Com agravantes. A eleição na revista Q se fez entre escritores e uma equipe de músicos profissionais, que destacaram a One, do U2, dentre as 1001 melhores músicas já gravadas. Por que 1001, e não simplesmente 100, ou 1000, esqueçam. Todos sabemos que a ignorância não tem dúvidas. A ignorância só possui certezas. Mas parece que tal eleição é mais funda que uma ação ignorante – ela atinge um núcleo mais substancioso, pois vive e ondula no cerne de um bem robusto e assentado preconceito. Porque vejam, leiam, meditem: dizer que tal música, inglesa, ou aquela, inglesa, sem dúvida, é a melhor da história ou das já gravadas, não é outra coisa se não dizer que: a) os outros povos não têm música; b) outros povos até que têm, mas nada que se compare à canção inglesa.

É palmar, é tedioso dizer que todos os povos têm um gênio de ser, um modo de estar e agir no mundo que é o seu destino e caráter. E tão universais atingem a natureza que deixam de ser particulares, que deixam de ser a sua nacionalidade contra a de outros. Em vez de versus abraçam. Em vez de se oporem a nós, conquistam-nos pela qualidade de possuírem os nossos melhores talentos. Que importa mesmo que Cervantes seja espanhol, Shakespeare inglês, Goethe alemão, Tolstoi russo, Baudelaire francês, Pixinguinha brasileiro?

Mas nada disso ficará claro, nenhum argumento restará em pé se não contarmos dois pequeninos casos sobre a arrogância colonial de alguns ingleses. No primeiro que me acode à memória, um estudante brasileiro fazia o doutorado em Londres. O que já é, em si, uma dupla manifestação de espírito e mentalidade colonialista. Tanto de quem vai buscar reconhecimento quanto de quem concede. O fato é que um belo dia, em estado de inocência, o estudante brasileiro perguntou a seu orientador se ele conhecia outro idioma. Resposta: – “Eu não preciso. Todo o mundo fala a minha língua”. Isso é ou não é exemplar, um modelo de bendita ignorância, preconceito e autossatisfação?

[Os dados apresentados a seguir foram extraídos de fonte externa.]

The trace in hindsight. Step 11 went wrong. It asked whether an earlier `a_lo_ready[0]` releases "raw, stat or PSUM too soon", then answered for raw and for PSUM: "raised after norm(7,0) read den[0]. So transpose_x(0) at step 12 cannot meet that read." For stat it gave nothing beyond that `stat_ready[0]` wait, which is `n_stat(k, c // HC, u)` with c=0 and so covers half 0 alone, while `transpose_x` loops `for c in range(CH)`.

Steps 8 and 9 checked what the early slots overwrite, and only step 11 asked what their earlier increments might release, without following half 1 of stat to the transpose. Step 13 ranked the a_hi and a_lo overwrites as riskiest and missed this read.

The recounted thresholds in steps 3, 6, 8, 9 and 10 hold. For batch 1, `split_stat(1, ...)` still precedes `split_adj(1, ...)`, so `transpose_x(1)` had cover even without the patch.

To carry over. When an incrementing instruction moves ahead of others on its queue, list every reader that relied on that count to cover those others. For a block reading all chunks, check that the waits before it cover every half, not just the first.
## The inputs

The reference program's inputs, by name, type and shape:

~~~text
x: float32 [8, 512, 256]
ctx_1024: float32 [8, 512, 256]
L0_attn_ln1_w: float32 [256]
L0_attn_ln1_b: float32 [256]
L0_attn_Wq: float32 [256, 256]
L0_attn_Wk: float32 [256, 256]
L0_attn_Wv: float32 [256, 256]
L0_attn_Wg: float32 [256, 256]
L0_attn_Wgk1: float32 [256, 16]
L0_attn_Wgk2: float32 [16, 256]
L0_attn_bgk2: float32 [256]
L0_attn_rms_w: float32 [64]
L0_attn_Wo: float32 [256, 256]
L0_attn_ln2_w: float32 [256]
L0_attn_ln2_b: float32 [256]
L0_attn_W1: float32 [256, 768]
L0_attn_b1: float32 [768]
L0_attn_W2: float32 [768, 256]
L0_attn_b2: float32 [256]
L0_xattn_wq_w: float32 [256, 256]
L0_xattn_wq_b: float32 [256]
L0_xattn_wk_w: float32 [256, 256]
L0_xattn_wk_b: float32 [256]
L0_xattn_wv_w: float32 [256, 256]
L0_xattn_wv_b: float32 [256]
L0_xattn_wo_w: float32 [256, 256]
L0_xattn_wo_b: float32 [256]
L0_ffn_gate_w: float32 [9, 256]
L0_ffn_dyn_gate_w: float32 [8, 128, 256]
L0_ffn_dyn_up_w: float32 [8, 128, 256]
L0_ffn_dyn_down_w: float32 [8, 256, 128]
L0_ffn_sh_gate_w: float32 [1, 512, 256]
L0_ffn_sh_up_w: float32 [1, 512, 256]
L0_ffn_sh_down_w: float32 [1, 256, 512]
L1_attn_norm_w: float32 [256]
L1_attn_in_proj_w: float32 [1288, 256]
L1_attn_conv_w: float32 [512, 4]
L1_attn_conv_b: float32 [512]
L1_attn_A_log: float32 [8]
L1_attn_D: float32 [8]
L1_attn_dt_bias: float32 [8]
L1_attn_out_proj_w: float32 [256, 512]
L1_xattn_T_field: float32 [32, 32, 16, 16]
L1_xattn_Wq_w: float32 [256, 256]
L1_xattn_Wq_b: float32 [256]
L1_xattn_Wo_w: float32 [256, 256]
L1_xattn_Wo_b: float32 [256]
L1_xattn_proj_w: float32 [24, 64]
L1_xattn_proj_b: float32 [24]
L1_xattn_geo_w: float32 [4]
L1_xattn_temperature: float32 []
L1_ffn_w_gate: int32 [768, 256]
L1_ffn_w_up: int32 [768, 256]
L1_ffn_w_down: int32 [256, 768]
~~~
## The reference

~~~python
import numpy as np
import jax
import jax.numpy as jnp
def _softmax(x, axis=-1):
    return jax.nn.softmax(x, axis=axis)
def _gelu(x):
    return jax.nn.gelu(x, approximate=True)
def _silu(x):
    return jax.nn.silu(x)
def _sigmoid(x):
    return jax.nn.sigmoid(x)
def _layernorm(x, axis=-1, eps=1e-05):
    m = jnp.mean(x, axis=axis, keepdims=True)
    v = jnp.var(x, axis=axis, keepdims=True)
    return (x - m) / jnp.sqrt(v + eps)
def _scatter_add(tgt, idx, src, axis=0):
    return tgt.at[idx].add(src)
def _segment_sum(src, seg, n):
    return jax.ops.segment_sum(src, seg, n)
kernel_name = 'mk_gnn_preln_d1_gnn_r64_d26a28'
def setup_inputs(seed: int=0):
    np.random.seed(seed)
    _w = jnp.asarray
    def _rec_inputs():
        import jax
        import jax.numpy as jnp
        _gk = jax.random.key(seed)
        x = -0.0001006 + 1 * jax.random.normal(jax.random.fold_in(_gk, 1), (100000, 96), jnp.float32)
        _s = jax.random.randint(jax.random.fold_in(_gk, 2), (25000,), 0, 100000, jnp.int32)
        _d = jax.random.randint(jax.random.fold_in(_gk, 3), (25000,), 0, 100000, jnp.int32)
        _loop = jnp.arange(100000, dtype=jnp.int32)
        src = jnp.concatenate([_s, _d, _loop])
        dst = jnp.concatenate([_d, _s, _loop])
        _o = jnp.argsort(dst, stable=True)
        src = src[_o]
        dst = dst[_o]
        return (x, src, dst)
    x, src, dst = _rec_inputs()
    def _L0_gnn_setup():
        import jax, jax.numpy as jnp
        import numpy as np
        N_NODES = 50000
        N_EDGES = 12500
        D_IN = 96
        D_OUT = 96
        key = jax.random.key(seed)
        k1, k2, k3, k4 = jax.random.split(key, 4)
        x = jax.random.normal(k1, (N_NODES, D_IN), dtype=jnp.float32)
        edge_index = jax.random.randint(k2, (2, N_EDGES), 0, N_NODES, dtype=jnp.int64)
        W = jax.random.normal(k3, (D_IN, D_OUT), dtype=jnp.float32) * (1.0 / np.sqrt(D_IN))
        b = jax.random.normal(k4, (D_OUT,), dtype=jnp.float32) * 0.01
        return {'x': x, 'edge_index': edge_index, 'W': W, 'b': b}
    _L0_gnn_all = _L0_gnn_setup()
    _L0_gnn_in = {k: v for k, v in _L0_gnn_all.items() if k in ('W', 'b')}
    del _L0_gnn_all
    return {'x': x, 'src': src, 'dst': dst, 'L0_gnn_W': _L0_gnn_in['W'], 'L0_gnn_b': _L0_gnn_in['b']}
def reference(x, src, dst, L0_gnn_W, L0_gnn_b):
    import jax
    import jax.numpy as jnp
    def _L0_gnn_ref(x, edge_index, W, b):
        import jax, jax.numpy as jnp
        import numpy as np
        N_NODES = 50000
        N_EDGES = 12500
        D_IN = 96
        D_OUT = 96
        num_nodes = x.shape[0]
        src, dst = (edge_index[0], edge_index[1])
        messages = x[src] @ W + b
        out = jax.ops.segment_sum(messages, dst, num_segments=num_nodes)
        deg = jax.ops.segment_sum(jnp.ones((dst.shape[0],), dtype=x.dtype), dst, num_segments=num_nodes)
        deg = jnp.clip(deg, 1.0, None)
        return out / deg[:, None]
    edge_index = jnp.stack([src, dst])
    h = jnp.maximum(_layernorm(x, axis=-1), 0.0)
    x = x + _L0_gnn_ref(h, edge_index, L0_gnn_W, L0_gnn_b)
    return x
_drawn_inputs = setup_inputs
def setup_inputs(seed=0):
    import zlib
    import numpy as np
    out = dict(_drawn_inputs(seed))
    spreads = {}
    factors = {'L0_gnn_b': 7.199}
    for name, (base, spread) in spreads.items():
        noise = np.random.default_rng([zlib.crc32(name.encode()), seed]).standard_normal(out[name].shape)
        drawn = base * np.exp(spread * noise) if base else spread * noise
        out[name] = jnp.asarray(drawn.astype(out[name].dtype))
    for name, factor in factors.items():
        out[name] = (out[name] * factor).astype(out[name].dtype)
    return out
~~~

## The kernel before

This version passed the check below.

Em outra, o autor destas mal traçadas conversava com uma jornalista inglesa. A certa altura do Alto da Sé, em Olinda, comentou que era inútil lamentar o que estava perdido, pois que “não adiantava chorar o leite derramado”. Ao que lhe observou a jornalista: – “Existe isto aqui, esse ‘não adianta chorar o leite derramado’? Incrível. Pois isto é a tradução literal de um ditado inglês”. Mais tarde, anos depois, ao saber dessa observação, assim comentou um espanhol, ilustre editor do site La Insígnia:

– Vai ver que esse ditado é latino em sua origem. Os ingleses sempre acham que a sua tradução é a origem do mundo.

No que volto a ser brasileiro. Tiro o som de U2, sem pesar esqueço a Bohemian Rhapsody, e ponho em seu merecido lugar Pixinguinha. Dou-lhe um descanso e vou para o genial choro 1 x 0, ele no sax e Benedito Lacerda na flauta. Depois ouço Copacabana, levado pela voz do senhor Dick Farney: “existem praias tão lindas cheias de luz, nenhuma tem o encanto que tu possuis…”. E sem álcool, sem ufanismo me digo: Copacabana continuará pelos séculos a ondular pelas esferas no infinito. Até mesmo quando a burrice e pretensão não forem nem lembrança.